(Stored dataset items)
☆ ☆ ☆ ☆
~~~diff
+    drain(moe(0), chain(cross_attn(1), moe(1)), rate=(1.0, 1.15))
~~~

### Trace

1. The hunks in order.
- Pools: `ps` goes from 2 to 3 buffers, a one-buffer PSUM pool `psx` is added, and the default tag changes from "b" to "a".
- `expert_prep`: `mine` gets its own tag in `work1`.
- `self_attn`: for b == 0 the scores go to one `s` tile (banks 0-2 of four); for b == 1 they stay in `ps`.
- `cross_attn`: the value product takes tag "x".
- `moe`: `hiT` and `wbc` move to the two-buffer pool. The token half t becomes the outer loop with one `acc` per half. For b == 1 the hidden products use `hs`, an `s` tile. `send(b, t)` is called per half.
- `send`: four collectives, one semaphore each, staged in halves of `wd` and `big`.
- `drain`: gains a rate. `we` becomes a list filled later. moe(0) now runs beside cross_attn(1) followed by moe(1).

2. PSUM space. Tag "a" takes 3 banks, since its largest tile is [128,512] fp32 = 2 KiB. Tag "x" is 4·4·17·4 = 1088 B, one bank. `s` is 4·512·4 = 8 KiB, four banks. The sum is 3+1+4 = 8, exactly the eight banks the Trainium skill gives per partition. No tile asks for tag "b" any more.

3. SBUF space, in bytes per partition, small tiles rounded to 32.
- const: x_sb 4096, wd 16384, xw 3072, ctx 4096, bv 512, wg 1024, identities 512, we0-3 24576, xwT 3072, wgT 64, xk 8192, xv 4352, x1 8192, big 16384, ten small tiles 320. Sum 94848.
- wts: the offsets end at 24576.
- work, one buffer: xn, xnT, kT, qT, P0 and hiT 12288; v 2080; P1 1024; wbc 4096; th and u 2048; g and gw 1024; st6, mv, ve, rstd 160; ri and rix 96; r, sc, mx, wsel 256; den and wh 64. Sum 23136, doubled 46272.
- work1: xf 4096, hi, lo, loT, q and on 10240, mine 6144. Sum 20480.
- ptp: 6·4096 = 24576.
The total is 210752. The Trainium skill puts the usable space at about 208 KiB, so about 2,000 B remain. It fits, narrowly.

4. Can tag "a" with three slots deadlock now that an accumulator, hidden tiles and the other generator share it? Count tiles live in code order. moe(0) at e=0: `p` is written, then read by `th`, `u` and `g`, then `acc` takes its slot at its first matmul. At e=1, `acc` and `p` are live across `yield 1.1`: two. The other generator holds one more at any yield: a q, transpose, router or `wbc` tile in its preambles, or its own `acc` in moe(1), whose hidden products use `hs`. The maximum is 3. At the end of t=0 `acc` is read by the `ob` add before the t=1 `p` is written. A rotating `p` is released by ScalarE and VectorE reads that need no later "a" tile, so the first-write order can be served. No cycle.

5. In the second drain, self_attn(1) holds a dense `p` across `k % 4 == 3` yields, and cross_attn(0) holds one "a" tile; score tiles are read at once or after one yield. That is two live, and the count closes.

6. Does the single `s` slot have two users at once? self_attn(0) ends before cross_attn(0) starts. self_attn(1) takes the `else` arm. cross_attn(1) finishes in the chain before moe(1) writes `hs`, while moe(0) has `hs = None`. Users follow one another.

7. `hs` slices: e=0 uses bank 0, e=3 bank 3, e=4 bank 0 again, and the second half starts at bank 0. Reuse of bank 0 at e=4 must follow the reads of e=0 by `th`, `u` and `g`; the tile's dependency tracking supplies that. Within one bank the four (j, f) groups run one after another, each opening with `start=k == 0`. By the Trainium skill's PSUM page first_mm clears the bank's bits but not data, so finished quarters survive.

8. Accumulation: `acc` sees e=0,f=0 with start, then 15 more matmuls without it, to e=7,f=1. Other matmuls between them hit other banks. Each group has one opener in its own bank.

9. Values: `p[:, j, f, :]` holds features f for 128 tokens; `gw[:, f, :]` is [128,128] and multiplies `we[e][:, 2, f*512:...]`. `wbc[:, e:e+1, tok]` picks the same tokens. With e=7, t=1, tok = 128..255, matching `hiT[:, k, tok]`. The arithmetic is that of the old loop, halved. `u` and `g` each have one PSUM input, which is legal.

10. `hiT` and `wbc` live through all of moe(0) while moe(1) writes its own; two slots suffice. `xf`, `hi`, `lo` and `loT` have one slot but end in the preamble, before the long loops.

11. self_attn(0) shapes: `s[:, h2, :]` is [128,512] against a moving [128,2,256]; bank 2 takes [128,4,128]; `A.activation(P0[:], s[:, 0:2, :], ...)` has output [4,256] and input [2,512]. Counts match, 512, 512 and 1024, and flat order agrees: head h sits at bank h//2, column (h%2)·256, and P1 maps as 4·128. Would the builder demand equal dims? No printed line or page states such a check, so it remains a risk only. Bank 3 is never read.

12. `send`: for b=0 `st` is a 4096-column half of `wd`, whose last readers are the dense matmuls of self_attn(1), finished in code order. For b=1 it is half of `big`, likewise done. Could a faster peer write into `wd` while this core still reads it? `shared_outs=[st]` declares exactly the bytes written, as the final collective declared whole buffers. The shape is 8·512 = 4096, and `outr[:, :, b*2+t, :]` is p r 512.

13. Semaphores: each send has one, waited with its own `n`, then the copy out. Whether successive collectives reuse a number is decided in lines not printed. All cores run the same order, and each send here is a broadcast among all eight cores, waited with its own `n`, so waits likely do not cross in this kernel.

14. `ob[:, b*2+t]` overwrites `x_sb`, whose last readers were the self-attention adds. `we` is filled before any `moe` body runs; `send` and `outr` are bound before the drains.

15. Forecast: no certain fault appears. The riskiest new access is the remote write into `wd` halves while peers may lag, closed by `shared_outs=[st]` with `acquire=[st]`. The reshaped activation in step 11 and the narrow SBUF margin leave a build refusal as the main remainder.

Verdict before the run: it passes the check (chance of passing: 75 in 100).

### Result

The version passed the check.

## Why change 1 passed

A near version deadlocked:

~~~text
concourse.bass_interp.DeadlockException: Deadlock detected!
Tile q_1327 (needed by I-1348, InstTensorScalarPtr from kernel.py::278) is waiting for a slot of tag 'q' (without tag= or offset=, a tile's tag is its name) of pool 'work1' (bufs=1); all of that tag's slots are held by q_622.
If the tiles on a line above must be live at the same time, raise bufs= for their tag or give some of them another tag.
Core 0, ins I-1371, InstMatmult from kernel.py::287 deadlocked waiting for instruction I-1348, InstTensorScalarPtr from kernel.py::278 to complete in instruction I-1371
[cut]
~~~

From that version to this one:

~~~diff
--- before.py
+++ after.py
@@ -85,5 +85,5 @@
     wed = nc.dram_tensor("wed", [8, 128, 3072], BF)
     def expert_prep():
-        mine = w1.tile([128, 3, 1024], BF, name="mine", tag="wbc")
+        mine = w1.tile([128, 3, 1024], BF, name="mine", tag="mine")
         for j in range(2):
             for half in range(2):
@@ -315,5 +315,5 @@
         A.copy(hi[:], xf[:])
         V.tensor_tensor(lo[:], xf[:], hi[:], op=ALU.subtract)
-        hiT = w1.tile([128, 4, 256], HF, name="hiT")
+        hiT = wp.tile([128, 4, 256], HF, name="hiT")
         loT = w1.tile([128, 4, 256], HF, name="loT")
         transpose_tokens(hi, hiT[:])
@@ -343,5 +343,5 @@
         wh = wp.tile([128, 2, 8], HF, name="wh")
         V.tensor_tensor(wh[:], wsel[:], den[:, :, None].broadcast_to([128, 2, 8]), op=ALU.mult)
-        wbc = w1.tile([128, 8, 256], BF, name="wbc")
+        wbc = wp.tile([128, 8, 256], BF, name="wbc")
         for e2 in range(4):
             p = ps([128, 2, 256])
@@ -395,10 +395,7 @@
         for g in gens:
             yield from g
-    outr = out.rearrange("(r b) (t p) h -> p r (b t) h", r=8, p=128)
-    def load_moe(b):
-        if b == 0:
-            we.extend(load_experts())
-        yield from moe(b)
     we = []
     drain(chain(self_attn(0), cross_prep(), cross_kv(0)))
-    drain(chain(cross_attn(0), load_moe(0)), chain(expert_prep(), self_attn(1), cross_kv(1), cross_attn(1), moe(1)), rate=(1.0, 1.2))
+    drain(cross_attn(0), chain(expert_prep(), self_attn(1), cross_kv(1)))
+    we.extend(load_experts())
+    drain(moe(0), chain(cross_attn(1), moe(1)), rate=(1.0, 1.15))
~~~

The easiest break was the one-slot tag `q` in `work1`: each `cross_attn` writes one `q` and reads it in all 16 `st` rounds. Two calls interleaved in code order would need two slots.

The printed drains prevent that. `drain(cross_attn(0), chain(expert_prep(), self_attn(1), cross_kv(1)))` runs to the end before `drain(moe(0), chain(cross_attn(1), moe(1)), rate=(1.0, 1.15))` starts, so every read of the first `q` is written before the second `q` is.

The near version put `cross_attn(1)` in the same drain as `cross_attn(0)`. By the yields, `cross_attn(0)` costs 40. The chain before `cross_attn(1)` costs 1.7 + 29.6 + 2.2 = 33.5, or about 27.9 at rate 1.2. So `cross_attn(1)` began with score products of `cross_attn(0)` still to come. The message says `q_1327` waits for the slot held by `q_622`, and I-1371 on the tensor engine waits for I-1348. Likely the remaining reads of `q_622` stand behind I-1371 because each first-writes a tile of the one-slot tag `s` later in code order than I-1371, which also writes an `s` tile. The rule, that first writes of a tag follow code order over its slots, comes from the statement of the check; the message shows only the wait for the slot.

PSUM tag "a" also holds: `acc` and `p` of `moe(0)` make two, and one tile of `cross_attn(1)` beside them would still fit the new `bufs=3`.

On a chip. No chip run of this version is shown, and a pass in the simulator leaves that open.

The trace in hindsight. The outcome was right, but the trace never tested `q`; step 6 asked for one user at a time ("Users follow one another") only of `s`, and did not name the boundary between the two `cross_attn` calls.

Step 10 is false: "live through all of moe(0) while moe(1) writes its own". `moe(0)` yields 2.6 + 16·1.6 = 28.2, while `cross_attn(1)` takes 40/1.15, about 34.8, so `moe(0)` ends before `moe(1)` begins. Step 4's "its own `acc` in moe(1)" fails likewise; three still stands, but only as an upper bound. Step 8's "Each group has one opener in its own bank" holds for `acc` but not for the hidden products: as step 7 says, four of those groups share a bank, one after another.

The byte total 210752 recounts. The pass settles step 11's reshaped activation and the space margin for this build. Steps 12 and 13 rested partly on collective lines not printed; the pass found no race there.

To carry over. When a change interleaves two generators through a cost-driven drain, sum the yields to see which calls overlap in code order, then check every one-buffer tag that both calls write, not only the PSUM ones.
☆ ☆ ☆ ☆
### INSTRUCTIONS TO FOLLOW
Every line above that carries the string "into" should be copied.

### FINISHED EXERCISE
12. `send`: for b=0 `st` is a 4096-column half of `wd`, whose last readers are the dense matmuls of self_attn(1), finished in code order. For b=1 it is half of `big`, likewise done. Could a faster peer write into `wd` while this core still reads it? `shared_outs=[st]` declares exactly the bytes written, as the final collective declared whole buffers. The shape is 8·512 = 4096, and `outr[:, :, b*2+t, :]` is p r 512.
15. Forecast: no certain fault appears. The riskiest new access is the remote write into `wd` halves while peers may lag, closed by `shared_outs=[st]` with `acquire=[st]`. The reshaped activation in step 11 and the narrow SBUF margin leave a build refusal as the main remainder.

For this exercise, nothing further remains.